#### Exercise prompt
Each line of the entries below that includes "activation" belongs in your answer.

#### Collected data
[Start of Attachment]

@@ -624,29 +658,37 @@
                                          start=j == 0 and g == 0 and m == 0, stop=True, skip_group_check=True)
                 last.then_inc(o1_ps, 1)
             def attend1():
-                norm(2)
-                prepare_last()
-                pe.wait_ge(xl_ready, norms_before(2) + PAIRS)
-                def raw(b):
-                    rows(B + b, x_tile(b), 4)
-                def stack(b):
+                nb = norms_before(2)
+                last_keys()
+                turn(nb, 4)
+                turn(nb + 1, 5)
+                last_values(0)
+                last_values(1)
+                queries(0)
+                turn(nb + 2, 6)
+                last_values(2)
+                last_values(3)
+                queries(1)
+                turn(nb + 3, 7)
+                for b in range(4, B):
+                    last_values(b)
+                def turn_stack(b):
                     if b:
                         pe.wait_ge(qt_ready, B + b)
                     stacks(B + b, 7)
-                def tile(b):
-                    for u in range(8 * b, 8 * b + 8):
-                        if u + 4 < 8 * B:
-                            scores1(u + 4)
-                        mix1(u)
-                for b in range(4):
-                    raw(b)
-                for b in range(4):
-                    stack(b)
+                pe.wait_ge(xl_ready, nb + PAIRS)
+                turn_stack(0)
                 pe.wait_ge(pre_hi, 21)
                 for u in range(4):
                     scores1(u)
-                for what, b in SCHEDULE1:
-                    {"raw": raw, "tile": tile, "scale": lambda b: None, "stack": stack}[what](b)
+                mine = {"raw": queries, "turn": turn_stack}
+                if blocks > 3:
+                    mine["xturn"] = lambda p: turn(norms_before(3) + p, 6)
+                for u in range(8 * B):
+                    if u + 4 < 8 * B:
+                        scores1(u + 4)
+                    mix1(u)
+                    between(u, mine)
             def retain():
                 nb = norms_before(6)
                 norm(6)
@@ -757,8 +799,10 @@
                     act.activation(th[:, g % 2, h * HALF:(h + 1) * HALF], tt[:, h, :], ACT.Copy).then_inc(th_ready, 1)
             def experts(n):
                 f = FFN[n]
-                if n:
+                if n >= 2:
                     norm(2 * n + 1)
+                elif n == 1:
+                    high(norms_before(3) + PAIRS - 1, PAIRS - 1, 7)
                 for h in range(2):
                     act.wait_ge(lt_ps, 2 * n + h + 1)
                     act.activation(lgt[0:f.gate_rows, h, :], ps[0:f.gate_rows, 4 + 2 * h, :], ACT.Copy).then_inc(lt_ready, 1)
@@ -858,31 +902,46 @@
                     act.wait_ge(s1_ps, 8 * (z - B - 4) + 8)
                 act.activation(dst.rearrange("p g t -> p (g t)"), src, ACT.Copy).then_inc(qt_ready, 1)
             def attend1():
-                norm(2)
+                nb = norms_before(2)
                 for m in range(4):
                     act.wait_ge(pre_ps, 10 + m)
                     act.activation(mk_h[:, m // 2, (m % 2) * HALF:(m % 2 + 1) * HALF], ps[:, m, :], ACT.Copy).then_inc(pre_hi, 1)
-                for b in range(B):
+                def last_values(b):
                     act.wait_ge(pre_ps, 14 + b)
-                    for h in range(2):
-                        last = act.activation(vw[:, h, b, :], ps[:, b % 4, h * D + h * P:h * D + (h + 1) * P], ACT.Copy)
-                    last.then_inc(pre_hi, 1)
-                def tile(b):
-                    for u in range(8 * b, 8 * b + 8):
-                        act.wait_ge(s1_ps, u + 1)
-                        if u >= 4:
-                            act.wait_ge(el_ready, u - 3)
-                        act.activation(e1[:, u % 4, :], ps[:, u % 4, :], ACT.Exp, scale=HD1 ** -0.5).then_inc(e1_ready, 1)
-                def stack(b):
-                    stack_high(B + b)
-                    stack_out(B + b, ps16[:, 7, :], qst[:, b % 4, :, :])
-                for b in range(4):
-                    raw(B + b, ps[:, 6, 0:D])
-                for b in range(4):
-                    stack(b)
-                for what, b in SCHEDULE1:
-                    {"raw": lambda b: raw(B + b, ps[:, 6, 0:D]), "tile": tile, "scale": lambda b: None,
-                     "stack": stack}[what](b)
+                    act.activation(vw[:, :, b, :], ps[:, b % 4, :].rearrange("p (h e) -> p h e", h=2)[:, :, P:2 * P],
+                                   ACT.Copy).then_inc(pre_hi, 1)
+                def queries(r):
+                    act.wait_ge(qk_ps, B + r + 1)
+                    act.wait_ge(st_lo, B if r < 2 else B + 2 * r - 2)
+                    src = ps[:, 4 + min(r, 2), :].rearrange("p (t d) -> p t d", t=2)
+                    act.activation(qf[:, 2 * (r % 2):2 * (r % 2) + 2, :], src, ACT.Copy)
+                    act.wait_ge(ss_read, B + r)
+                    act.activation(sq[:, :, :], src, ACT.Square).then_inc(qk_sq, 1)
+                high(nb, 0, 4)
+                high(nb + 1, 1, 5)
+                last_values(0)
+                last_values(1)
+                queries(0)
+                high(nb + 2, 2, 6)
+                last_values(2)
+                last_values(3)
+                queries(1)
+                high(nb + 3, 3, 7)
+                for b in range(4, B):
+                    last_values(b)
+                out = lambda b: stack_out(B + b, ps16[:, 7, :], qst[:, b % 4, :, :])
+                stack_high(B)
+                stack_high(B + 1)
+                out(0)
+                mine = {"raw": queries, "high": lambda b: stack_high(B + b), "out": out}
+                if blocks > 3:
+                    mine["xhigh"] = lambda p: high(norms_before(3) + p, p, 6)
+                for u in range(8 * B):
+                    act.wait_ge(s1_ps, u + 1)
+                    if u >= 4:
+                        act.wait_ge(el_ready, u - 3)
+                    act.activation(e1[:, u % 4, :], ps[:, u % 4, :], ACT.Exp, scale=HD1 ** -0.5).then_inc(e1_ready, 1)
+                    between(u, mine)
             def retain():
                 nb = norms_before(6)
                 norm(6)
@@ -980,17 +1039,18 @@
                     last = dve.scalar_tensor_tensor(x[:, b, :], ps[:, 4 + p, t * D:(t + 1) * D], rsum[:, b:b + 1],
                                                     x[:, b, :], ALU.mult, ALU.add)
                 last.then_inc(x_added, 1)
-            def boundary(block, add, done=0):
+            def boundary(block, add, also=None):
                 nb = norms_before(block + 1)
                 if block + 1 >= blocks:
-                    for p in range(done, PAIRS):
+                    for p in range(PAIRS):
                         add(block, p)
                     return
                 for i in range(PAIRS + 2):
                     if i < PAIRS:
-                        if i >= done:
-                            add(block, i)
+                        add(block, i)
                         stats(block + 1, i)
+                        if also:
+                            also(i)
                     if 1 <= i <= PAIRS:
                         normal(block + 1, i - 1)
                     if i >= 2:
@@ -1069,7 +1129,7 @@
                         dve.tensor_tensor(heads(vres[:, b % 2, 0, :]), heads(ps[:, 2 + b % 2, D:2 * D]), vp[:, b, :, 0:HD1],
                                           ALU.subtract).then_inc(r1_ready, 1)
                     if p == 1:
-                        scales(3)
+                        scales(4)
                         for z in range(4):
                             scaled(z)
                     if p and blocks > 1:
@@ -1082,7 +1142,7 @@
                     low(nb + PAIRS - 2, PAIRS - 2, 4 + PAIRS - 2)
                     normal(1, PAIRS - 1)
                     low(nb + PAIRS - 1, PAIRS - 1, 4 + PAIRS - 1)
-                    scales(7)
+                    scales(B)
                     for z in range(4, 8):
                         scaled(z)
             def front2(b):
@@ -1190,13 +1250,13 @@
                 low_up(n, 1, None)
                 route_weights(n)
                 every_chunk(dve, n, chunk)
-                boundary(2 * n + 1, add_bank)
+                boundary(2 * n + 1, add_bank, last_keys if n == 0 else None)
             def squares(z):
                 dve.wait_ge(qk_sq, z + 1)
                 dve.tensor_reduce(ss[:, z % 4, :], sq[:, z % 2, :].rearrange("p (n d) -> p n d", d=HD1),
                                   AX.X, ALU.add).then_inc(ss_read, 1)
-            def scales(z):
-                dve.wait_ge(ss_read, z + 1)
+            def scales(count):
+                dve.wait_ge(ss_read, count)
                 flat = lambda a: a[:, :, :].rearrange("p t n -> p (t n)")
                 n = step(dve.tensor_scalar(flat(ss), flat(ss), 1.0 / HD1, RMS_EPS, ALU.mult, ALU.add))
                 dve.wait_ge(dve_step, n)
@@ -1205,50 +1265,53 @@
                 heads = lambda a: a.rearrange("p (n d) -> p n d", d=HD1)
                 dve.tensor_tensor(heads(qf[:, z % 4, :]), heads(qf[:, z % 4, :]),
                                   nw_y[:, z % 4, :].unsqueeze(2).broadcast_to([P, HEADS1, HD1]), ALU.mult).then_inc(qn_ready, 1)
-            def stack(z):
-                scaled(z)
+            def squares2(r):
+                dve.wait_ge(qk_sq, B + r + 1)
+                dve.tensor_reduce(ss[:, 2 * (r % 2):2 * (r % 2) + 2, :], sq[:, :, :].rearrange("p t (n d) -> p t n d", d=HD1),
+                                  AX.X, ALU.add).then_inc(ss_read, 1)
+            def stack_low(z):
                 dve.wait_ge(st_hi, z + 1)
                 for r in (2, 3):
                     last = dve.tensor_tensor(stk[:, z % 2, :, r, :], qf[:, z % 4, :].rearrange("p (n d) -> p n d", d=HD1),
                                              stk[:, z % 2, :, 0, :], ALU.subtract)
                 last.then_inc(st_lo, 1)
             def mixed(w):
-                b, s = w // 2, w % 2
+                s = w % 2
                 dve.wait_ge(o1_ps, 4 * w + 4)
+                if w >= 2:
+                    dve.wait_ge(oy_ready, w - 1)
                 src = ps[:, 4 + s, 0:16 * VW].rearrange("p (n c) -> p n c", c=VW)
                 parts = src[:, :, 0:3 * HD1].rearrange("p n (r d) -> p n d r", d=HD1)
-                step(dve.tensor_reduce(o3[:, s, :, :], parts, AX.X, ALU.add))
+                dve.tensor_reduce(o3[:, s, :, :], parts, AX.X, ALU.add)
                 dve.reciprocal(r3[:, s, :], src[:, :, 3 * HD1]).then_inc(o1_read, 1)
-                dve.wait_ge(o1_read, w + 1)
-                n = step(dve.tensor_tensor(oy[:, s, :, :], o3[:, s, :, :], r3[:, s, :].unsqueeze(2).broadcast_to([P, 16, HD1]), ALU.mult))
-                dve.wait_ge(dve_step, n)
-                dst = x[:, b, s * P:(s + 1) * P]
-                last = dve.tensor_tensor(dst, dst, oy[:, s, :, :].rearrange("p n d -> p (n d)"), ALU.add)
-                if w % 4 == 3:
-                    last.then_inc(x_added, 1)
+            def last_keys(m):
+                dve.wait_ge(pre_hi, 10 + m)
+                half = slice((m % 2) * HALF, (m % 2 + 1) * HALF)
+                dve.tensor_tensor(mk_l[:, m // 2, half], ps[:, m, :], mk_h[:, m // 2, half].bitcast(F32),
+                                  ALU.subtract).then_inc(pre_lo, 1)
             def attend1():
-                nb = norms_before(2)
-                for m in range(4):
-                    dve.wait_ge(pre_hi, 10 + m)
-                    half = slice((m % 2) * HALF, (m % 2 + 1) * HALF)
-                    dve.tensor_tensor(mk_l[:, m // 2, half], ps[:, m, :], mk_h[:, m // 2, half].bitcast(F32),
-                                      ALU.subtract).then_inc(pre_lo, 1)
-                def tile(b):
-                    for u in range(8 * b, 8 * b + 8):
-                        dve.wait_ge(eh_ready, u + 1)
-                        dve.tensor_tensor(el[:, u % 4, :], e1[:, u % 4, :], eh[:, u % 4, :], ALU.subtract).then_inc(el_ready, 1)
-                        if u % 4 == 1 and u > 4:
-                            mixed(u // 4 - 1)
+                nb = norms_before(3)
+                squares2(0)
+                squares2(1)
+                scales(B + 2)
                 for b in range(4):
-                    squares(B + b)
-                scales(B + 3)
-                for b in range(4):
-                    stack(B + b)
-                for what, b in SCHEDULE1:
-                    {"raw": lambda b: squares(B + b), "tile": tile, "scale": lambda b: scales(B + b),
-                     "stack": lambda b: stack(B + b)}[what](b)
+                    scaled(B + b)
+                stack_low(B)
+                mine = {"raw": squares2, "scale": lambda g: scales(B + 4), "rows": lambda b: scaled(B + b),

[End of Attachment]

#### Answer for the task
                     act.activation(th[:, g % 2, h * HALF:(h + 1) * HALF], tt[:, h, :], ACT.Copy).then_inc(th_ready, 1)
                     act.activation(lgt[0:f.gate_rows, h, :], ps[0:f.gate_rows, 4 + 2 * h, :], ACT.Copy).then_inc(lt_ready, 1)
                 act.activation(dst.rearrange("p g t -> p (g t)"), src, ACT.Copy).then_inc(qt_ready, 1)
                     act.activation(mk_h[:, m // 2, (m % 2) * HALF:(m % 2 + 1) * HALF], ps[:, m, :], ACT.Copy).then_inc(pre_hi, 1)
-                        last = act.activation(vw[:, h, b, :], ps[:, b % 4, h * D + h * P:h * D + (h + 1) * P], ACT.Copy)
-                        act.activation(e1[:, u % 4, :], ps[:, u % 4, :], ACT.Exp, scale=HD1 ** -0.5).then_inc(e1_ready, 1)
+                    act.activation(vw[:, :, b, :], ps[:, b % 4, :].rearrange("p (h e) -> p h e", h=2)[:, :, P:2 * P],
+                    act.activation(qf[:, 2 * (r % 2):2 * (r % 2) + 2, :], src, ACT.Copy)
+                    act.activation(sq[:, :, :], src, ACT.Square).then_inc(qk_sq, 1)
+                    act.activation(e1[:, u % 4, :], ps[:, u % 4, :], ACT.Exp, scale=HD1 ** -0.5).then_inc(e1_ready, 1)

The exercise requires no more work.